THE MOBILE PHONE rings at 9.30pm. It is the time of the night when I sit in front of the television screen and ponder whether I should stay or go. A quick check and I see the midweek movie stars Tom Cruise.
I liked watching Tom once upon a time. He entertained me in The Colour of Money, A Few Good Men and The Firm - the last time I enjoyed him was in Jerry Maguire. Bed wins.
The good woman is on the phone. She is calling from the upstairs bedroom. 'We have a situation,' she says in a low controlled voice. I tell her I will be right there.
As I trudge my way up the steps I think there are two things that could possibly be wrong.
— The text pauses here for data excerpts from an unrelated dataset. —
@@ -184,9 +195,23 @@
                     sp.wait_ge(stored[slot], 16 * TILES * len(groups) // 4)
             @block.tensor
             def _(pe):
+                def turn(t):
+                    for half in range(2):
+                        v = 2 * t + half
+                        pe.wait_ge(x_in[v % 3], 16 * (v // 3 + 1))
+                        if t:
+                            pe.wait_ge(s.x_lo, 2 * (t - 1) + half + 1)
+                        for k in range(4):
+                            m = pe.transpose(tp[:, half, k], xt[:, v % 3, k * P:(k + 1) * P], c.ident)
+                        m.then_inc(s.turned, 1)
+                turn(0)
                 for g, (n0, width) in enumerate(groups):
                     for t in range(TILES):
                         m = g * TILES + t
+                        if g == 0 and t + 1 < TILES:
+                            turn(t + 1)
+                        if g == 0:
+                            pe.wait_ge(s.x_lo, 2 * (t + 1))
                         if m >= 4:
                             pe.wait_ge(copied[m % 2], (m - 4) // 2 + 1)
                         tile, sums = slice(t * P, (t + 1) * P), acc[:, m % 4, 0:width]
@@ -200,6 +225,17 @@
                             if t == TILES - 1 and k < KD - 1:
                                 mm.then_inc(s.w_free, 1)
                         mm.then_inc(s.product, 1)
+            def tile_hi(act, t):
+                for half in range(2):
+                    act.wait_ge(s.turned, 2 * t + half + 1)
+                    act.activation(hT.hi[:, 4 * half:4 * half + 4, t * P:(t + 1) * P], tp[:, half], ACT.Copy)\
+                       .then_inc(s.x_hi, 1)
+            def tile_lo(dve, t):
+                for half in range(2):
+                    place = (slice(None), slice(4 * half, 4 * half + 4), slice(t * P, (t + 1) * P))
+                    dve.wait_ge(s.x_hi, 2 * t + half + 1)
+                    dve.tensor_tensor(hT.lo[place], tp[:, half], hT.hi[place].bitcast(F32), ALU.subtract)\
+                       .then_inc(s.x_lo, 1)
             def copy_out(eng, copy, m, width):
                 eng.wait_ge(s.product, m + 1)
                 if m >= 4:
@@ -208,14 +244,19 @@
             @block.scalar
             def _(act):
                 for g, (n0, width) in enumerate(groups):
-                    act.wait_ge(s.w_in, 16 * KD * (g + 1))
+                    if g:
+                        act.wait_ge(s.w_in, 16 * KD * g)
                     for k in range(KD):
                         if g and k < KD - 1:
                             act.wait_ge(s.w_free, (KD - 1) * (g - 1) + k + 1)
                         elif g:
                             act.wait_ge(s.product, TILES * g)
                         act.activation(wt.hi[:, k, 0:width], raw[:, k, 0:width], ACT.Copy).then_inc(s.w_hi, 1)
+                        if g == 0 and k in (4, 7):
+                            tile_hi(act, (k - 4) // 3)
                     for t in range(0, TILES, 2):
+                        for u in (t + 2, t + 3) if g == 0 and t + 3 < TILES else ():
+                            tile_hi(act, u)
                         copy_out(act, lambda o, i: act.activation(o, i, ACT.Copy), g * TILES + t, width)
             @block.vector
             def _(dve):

One is that the young lad or younger lad has woken and is holding her hostage with a pair of hair straighteners in our room. The other is that she has seen a spider. I find her standing on the bed. Frozen. Over her head, sticking its legs defiantly into the curtain is a spider. He is slightly bigger than two matchboxes in length, and about the diameter of an egg in width. It is the largest spider I have ever seen. In fact, it is so big I am impressed. I have heard stories about the thousands of new types of arachnoids that have infiltrated their way into our country in recent years - now the proof has made its way into our bedroom. I don't want to kill him. Surprisingly, the good woman doesn't ask me to. She just wants me to get rid of it. I fetch a Tupperware box and lid from downstairs. I empty out the remnants of last night's spaghetti bolognaise, and shake the spider into it. The young lad is still awake, lying in his bed. I take the intruder in to show him.
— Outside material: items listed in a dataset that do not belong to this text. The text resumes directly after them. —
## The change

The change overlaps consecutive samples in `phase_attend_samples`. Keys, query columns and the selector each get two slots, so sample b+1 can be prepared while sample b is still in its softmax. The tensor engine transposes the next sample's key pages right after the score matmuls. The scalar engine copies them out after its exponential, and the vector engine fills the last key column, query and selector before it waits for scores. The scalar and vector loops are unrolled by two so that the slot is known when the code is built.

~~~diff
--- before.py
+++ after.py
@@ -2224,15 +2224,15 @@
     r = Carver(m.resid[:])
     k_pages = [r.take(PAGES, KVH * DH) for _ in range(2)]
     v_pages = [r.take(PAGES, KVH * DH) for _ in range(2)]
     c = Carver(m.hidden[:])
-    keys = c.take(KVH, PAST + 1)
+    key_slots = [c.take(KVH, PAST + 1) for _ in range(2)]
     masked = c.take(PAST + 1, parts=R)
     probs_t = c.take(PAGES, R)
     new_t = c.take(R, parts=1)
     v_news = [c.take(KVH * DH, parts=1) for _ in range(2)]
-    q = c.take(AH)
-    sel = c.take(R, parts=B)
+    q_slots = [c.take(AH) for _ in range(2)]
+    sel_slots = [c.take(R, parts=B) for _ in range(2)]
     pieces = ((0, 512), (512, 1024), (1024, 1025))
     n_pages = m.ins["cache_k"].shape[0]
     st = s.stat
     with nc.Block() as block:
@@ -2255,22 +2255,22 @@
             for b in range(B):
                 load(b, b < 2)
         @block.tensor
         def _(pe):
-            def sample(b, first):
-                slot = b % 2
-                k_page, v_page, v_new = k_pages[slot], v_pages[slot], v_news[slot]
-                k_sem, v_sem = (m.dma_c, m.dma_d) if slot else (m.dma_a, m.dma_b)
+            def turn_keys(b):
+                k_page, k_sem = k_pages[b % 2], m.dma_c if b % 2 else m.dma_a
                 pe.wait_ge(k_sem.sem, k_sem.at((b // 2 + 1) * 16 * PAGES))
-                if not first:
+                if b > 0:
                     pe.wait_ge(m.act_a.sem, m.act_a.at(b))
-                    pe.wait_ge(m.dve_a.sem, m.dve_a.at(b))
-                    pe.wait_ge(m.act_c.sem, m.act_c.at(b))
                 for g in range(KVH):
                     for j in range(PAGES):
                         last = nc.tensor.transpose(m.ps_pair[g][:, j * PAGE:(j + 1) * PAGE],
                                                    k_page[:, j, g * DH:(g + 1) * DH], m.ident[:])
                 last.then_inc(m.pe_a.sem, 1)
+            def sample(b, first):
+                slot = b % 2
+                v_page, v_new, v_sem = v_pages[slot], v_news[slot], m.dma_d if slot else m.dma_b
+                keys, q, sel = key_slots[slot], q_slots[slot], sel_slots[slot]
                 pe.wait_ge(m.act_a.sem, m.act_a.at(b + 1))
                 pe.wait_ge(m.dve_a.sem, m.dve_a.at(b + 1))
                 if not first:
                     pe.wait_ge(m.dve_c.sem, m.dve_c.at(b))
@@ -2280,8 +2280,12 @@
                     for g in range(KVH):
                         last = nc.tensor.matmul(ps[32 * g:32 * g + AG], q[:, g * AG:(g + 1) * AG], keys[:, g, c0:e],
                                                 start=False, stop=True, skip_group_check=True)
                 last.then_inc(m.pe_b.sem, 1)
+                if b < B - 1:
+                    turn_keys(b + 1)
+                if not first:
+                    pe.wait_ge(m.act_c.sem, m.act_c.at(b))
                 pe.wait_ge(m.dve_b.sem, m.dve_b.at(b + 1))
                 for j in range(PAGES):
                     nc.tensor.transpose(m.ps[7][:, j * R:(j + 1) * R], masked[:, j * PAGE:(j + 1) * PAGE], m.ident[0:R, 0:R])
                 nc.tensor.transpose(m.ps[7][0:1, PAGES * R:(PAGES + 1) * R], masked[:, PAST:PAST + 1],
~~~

'He has hairy legs like you,' he tells me. The good woman agrees. Then I take our guest outside and release him into the darkness. I do not know in which direction he has scuttled. Re-entering the house I turn off the outside light, lock the door and retire for the night. The good woman lies with her head on the pillow, staring at the ceiling. 'I hope the rest of his family aren't living in here somewhere,' she says. Then she falls asleep while I think about the neighbours. I will check their necks for fang marks in the morning.